**AIM OF THE EXERCISE:** Pull every line of the entries that has the word "iteration".

┌─ RECORDS TO USE

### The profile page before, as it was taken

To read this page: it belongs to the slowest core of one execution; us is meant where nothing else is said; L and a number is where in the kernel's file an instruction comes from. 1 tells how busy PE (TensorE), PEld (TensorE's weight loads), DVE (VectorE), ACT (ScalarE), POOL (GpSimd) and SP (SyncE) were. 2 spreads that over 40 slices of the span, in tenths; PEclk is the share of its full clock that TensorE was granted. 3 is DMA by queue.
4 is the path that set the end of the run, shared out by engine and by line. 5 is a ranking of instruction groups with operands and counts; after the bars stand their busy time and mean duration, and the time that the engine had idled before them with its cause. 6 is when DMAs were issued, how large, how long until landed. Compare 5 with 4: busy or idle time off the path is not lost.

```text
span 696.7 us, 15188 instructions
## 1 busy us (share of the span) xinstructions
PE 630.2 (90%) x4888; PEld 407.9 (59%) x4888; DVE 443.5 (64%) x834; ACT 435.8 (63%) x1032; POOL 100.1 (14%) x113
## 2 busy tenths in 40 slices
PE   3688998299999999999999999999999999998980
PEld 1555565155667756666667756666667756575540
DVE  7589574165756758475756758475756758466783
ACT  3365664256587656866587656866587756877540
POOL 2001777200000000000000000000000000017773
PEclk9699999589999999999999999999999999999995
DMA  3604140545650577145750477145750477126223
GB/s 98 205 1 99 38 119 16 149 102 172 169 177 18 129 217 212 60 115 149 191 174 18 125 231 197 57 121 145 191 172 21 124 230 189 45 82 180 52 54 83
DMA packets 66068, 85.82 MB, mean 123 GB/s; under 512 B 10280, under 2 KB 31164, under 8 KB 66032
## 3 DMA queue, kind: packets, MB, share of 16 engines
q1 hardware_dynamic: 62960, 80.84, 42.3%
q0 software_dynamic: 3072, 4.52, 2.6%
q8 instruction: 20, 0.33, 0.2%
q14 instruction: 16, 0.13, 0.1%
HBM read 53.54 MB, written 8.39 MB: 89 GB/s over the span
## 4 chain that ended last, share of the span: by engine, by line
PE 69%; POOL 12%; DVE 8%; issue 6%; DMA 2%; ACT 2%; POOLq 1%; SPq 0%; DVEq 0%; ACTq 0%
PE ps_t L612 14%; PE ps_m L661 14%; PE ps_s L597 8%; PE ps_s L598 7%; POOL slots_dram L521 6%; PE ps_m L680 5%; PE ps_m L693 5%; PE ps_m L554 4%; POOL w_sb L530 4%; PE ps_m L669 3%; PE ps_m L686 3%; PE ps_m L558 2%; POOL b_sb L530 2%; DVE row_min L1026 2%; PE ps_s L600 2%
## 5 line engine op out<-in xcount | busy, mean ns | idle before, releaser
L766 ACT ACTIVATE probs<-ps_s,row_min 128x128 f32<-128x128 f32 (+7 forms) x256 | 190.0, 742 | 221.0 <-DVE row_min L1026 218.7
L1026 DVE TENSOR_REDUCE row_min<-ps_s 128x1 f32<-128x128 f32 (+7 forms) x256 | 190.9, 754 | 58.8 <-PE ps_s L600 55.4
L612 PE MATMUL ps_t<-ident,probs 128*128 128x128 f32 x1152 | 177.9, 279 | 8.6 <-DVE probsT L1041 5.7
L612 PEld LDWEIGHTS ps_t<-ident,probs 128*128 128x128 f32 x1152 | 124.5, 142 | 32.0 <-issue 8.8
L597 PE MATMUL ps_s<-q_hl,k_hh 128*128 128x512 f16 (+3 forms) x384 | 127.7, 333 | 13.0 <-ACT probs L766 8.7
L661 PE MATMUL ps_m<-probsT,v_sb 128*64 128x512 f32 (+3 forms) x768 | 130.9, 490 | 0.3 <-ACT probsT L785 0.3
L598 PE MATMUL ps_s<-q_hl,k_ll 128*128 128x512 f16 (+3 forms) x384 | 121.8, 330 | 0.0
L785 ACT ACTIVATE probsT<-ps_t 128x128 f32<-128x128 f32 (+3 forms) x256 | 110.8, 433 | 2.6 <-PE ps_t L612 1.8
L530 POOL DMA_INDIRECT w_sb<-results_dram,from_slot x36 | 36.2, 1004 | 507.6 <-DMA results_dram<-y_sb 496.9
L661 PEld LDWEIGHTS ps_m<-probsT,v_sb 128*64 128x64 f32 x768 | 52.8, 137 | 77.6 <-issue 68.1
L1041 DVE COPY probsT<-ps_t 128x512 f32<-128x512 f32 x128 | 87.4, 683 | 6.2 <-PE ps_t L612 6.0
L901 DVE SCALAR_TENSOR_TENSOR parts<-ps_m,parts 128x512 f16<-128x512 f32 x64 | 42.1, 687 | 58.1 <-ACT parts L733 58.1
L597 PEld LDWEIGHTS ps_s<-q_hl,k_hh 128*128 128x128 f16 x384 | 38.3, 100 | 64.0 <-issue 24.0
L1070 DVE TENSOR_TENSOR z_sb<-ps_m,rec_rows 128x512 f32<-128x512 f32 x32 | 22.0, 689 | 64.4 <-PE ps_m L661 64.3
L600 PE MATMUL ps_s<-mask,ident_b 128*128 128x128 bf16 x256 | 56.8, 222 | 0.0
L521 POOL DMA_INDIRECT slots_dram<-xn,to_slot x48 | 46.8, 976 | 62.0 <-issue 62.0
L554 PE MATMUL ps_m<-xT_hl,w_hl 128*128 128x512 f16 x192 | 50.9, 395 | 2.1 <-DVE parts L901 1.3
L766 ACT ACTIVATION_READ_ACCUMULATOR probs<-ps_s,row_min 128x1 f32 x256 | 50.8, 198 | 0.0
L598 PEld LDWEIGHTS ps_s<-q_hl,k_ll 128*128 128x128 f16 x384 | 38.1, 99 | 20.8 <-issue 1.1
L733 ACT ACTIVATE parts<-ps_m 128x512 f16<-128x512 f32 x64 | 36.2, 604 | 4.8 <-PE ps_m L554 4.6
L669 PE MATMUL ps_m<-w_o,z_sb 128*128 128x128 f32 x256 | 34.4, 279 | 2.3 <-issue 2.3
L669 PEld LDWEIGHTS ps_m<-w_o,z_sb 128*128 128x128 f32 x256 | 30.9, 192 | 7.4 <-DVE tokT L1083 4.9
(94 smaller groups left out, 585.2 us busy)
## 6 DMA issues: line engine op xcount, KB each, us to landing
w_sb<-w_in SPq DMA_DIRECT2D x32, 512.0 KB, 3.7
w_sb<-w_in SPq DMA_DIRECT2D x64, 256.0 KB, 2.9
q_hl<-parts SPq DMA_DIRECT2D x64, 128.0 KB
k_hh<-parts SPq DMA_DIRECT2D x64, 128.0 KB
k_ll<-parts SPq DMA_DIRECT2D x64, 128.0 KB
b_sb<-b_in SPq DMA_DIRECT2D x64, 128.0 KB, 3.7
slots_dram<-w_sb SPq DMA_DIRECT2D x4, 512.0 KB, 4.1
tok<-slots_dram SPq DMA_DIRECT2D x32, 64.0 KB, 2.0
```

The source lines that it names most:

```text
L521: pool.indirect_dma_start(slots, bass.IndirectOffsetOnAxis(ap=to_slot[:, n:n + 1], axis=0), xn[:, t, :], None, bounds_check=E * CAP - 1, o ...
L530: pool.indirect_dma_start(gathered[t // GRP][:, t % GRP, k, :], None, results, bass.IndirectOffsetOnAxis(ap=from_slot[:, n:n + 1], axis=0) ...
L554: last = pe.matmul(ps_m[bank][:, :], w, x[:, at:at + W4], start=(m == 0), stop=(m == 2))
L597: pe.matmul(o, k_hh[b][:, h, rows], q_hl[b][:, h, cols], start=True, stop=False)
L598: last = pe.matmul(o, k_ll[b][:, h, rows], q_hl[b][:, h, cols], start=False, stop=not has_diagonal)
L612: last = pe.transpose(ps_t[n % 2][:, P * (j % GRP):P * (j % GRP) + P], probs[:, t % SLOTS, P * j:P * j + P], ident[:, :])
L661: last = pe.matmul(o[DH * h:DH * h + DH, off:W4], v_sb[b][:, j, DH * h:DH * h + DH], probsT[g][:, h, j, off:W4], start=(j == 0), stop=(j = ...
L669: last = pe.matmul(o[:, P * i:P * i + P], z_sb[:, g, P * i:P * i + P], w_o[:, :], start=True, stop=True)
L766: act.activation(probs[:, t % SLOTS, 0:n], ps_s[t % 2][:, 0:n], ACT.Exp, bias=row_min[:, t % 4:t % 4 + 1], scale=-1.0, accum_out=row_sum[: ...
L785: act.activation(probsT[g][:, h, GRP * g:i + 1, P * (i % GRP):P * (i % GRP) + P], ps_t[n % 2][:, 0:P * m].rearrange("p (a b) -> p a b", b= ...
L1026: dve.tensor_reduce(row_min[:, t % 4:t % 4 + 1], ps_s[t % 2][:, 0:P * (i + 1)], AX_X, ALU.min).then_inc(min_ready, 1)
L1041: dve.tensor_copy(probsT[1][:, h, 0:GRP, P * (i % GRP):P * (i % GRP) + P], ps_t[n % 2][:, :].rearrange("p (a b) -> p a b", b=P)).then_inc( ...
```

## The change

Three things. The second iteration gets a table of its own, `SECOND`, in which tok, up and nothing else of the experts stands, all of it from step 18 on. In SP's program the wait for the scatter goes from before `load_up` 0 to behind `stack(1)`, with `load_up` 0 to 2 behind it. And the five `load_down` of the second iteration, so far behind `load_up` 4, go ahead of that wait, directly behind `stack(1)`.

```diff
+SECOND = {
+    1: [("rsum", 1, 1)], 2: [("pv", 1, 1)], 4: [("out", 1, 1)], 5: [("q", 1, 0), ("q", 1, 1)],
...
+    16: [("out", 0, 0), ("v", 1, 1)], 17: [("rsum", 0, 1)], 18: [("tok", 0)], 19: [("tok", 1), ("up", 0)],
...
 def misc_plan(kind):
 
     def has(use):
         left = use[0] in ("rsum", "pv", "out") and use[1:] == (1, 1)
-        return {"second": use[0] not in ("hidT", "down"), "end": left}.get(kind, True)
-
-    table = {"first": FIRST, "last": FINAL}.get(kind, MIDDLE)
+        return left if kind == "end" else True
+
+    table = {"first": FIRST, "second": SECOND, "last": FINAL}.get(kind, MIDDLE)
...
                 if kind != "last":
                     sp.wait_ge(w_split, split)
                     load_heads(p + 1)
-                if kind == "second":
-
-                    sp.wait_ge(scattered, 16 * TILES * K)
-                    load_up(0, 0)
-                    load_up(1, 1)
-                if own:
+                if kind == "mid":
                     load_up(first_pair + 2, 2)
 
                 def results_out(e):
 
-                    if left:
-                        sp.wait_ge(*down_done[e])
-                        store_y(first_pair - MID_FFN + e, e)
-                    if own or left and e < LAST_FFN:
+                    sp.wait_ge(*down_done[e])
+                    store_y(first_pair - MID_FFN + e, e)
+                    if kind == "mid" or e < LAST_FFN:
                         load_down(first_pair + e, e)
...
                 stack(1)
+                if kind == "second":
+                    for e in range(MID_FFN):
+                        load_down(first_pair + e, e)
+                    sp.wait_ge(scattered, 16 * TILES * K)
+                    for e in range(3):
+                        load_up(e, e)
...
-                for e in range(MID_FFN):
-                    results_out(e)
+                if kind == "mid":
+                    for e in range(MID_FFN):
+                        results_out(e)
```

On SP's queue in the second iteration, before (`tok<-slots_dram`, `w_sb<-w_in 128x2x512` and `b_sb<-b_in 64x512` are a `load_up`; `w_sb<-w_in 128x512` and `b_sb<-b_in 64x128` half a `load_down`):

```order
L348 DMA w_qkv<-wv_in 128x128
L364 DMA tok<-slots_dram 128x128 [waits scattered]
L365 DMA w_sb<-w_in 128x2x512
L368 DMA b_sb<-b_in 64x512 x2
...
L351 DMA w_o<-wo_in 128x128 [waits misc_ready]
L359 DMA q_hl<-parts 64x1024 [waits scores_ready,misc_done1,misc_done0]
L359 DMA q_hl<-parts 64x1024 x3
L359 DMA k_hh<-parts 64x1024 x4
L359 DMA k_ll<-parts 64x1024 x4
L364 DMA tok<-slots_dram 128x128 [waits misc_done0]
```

└─

**YOUR SOLUTION:**
Three things. The second iteration gets a table of its own, `SECOND`, in which tok, up and nothing else of the experts stands, all of it from step 18 on. In SP's program the wait for the scatter goes from before `load_up` 0 to behind `stack(1)`, with `load_up` 0 to 2 behind it. And the five `load_down` of the second iteration, so far behind `load_up` 4, go ahead of that wait, directly behind `stack(1)`.
On SP's queue in the second iteration, before (`tok<-slots_dram`, `w_sb<-w_in 128x2x512` and `b_sb<-b_in 64x512` are a `load_up`; `w_sb<-w_in 128x512` and `b_sb<-b_in 64x128` half a `load_down`):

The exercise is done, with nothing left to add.